Personal information
- Full name: William Ronald Collins
- Born: 29 January 1868 Hackney, Middlesex, England
- Died: 10 December 1942 (aged 74) Thrapston, Northamptonshire, England
- Batting: Right-handed
- Bowling: Right-arm fast

Domestic team information
- 1892: Middlesex

Career statistics
| Competition | First-class |
| Matches | 1 |
| Runs scored | 0 |
| Batting average | 0.00 |
| 100s/50s | –/– |
| Top score | 0 |
| Balls bowled | – |
| Wickets | – |
| Bowling average | – |
| 5 wickets in innings | – |
| 10 wickets in match | – |
| Best bowling | – |
| Catches/stumpings | –/– |
- Source: Cricinfo, 8 February 2013

= William Collins (cricketer, born 1868) =

English cricketer

William Ronald Collins (29 January 1868 – 10 December 1942) was an English cricketer. Collins was a right-handed batsman who bowled right-arm fast. He was born at Hackney, Middlesex and was educated at Wellington College.

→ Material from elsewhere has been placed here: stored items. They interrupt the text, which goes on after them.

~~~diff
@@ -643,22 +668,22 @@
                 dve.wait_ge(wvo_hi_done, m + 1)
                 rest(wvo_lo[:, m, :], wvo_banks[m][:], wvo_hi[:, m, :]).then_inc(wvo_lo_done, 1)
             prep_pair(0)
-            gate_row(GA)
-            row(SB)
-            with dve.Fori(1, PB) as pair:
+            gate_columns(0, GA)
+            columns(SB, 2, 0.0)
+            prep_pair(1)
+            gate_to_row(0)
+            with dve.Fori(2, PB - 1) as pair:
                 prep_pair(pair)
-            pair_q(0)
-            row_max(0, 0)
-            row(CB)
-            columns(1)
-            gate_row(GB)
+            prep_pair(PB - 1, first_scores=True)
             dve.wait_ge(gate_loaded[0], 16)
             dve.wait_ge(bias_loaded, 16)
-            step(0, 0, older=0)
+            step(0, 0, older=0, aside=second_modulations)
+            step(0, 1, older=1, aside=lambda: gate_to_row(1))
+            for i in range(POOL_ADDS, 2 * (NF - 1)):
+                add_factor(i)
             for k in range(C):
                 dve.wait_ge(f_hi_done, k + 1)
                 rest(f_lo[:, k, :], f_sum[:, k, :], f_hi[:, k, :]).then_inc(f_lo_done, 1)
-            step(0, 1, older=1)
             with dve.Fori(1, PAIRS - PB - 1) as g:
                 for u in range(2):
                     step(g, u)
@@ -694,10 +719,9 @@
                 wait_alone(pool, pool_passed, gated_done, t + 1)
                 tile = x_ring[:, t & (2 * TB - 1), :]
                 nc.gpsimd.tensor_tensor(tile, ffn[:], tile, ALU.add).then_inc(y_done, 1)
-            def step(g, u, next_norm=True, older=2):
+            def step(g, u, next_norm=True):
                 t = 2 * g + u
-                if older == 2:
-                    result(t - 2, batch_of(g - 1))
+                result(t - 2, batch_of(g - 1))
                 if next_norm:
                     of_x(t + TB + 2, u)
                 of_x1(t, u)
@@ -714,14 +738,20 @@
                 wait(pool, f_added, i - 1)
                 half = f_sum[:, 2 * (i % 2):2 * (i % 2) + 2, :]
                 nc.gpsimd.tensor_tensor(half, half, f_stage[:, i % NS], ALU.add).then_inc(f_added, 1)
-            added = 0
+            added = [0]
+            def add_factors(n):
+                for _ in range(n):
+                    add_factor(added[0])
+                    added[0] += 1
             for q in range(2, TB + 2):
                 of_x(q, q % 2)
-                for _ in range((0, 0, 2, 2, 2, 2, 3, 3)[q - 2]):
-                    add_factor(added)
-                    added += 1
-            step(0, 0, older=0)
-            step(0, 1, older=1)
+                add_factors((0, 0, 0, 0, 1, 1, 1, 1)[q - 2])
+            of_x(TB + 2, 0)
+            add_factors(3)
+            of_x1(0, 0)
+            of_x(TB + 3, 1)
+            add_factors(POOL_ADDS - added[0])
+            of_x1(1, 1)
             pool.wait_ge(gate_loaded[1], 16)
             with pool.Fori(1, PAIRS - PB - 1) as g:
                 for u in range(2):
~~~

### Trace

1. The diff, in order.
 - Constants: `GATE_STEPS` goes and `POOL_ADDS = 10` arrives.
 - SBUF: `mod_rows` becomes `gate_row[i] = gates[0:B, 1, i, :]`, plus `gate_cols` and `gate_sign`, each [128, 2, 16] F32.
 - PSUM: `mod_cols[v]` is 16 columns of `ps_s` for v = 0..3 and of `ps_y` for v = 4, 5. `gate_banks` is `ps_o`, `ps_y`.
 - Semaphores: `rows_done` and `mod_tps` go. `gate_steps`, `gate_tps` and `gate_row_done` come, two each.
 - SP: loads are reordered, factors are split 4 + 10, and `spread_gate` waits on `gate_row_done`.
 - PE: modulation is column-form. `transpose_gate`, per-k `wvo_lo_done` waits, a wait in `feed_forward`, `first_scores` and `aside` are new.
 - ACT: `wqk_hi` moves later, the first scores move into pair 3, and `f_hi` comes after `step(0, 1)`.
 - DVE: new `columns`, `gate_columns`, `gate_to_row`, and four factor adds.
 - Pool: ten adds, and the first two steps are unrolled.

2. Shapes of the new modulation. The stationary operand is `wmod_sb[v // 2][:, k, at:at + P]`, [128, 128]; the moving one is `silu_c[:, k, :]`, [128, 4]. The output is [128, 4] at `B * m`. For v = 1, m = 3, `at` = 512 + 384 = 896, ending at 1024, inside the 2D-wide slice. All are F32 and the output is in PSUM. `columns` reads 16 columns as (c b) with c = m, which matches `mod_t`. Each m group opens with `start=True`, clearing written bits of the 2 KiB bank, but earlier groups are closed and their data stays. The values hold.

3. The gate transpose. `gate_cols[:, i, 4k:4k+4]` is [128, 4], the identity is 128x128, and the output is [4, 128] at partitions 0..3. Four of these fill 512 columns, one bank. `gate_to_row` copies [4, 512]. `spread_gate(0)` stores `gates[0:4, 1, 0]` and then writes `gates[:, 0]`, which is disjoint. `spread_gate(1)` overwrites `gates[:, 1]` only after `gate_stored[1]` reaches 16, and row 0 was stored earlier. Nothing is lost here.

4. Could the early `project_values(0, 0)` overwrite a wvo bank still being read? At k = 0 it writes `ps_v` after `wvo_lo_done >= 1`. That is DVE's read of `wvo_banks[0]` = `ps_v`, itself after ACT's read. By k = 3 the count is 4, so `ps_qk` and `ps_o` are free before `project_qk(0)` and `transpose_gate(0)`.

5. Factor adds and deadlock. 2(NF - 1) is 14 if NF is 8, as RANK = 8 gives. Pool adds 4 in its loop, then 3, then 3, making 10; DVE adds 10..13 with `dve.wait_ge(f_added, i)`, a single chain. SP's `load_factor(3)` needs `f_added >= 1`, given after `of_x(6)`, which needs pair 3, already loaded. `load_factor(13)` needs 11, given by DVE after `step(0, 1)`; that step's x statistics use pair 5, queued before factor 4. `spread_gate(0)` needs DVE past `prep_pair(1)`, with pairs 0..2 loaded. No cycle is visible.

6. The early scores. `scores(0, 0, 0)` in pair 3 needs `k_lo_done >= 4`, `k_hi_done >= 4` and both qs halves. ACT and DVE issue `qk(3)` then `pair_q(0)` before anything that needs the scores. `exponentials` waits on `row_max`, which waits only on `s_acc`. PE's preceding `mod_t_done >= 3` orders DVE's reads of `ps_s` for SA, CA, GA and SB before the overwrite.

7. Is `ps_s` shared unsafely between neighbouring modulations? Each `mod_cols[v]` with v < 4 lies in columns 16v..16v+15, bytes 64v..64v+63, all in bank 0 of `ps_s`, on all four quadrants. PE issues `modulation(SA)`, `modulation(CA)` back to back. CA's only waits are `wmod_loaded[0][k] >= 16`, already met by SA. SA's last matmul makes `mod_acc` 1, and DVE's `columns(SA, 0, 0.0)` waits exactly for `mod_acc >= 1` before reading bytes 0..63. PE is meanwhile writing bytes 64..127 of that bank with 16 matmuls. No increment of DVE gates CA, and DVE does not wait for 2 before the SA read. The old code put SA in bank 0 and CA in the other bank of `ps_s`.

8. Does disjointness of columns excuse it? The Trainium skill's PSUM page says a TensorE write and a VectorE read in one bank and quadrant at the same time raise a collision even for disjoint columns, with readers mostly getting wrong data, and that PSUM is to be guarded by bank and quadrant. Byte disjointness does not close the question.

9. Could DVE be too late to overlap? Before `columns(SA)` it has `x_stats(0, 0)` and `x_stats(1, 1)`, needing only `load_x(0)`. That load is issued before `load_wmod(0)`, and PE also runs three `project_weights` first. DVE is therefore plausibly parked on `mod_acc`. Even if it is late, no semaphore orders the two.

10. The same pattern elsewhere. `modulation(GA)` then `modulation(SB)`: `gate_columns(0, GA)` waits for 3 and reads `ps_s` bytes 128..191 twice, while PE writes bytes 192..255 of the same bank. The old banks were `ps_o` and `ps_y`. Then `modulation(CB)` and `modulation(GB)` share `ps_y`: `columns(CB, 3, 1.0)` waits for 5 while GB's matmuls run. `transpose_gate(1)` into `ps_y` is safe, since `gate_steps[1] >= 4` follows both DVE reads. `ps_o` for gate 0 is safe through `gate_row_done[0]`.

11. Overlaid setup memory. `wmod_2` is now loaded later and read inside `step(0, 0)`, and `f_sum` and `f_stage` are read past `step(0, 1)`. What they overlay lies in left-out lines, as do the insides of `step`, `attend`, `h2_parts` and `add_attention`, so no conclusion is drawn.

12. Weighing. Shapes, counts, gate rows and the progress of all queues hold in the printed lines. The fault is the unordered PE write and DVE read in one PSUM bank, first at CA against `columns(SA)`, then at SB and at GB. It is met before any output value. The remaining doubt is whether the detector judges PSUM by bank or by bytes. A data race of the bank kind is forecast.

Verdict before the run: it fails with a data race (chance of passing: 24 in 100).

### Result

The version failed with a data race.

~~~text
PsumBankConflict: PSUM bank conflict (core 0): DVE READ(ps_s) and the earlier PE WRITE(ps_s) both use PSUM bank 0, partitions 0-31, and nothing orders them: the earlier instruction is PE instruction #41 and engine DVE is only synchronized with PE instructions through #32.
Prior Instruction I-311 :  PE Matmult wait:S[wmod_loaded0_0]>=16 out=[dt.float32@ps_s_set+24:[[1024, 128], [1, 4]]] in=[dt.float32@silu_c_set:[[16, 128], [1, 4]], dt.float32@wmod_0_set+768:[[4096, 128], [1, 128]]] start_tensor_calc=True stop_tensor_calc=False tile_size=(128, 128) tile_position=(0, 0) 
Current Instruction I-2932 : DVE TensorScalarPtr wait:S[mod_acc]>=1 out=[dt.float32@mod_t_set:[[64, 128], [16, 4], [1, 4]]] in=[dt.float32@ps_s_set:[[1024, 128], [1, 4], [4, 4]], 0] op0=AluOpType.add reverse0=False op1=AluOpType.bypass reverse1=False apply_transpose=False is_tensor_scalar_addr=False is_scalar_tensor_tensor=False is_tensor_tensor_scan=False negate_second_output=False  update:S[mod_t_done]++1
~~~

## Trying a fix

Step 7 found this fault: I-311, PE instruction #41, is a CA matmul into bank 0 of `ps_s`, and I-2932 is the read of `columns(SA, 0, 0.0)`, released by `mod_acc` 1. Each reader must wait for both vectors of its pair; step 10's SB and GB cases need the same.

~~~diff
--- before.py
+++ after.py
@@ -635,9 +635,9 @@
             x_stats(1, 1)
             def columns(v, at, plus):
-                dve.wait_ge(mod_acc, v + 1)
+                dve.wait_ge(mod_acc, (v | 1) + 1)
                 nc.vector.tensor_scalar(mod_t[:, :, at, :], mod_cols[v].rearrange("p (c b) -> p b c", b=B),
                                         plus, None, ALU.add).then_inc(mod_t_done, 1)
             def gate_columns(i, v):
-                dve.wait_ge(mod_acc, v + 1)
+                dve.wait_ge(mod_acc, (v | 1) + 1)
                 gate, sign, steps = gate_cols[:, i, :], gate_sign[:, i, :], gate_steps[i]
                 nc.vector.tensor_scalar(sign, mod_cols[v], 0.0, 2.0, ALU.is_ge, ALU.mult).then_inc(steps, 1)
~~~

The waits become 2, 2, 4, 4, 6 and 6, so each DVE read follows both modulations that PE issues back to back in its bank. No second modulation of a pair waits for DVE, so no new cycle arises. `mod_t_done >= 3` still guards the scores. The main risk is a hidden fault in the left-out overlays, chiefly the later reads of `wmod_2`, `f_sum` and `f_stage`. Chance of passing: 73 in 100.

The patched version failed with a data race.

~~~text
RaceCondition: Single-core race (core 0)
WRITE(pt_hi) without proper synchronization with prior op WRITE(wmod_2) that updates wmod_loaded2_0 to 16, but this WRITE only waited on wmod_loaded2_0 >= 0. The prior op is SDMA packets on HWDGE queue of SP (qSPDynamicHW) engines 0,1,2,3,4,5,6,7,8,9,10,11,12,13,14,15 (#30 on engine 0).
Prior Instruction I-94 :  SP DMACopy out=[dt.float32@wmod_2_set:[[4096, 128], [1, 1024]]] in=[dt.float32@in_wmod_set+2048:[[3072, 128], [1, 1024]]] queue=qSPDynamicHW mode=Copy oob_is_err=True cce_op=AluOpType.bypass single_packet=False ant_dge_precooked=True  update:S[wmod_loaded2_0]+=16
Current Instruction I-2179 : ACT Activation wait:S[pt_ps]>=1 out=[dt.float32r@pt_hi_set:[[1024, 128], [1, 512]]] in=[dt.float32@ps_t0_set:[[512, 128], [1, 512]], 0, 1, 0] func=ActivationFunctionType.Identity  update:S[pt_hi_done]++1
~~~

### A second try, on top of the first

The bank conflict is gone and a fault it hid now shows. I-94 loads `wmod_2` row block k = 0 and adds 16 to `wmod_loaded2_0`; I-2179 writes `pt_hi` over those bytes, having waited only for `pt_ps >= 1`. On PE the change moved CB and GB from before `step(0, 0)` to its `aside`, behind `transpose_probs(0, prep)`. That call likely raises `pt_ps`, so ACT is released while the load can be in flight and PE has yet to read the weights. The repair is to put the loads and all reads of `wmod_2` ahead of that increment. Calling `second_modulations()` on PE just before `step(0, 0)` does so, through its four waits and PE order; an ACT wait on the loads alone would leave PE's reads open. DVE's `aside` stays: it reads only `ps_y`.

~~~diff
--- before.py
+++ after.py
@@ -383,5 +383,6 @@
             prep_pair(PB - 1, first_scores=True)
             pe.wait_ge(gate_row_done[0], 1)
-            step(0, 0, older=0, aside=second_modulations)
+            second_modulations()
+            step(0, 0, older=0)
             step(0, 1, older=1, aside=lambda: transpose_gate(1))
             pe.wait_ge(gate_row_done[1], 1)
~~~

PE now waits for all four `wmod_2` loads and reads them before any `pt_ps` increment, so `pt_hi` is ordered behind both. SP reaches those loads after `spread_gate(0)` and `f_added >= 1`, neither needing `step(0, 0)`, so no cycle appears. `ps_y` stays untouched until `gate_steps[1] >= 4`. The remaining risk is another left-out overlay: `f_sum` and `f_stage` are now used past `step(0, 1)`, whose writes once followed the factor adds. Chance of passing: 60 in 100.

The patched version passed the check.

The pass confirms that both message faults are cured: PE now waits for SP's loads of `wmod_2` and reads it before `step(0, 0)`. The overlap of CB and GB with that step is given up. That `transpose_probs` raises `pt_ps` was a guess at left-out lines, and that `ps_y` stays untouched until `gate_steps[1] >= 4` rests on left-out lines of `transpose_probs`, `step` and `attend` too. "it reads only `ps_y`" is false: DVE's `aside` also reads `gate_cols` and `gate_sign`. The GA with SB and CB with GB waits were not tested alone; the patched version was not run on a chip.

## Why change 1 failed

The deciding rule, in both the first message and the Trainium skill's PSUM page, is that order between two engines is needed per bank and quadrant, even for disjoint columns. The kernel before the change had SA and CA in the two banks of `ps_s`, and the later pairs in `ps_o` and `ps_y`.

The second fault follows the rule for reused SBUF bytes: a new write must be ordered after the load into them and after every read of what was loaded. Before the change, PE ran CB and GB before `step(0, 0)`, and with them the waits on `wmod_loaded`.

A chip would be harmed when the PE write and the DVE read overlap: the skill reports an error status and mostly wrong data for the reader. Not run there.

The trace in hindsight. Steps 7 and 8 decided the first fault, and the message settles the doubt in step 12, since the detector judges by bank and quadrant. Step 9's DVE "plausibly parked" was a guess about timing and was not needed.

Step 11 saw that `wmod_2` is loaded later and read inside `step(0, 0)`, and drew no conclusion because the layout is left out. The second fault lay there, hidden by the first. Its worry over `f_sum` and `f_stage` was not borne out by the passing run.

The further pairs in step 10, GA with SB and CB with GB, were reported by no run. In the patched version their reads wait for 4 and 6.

Collins made a single first-class appearance for Middlesex in the 1892 County Championship against Somerset at the County Ground, Taunton. He was dismissed twice in the match for ducks, firstly by Coote Hedley in Middlesex's first-innings and then by George Nichols in their second.

He died at Thrapston, Northamptonshire on 10 December 1942.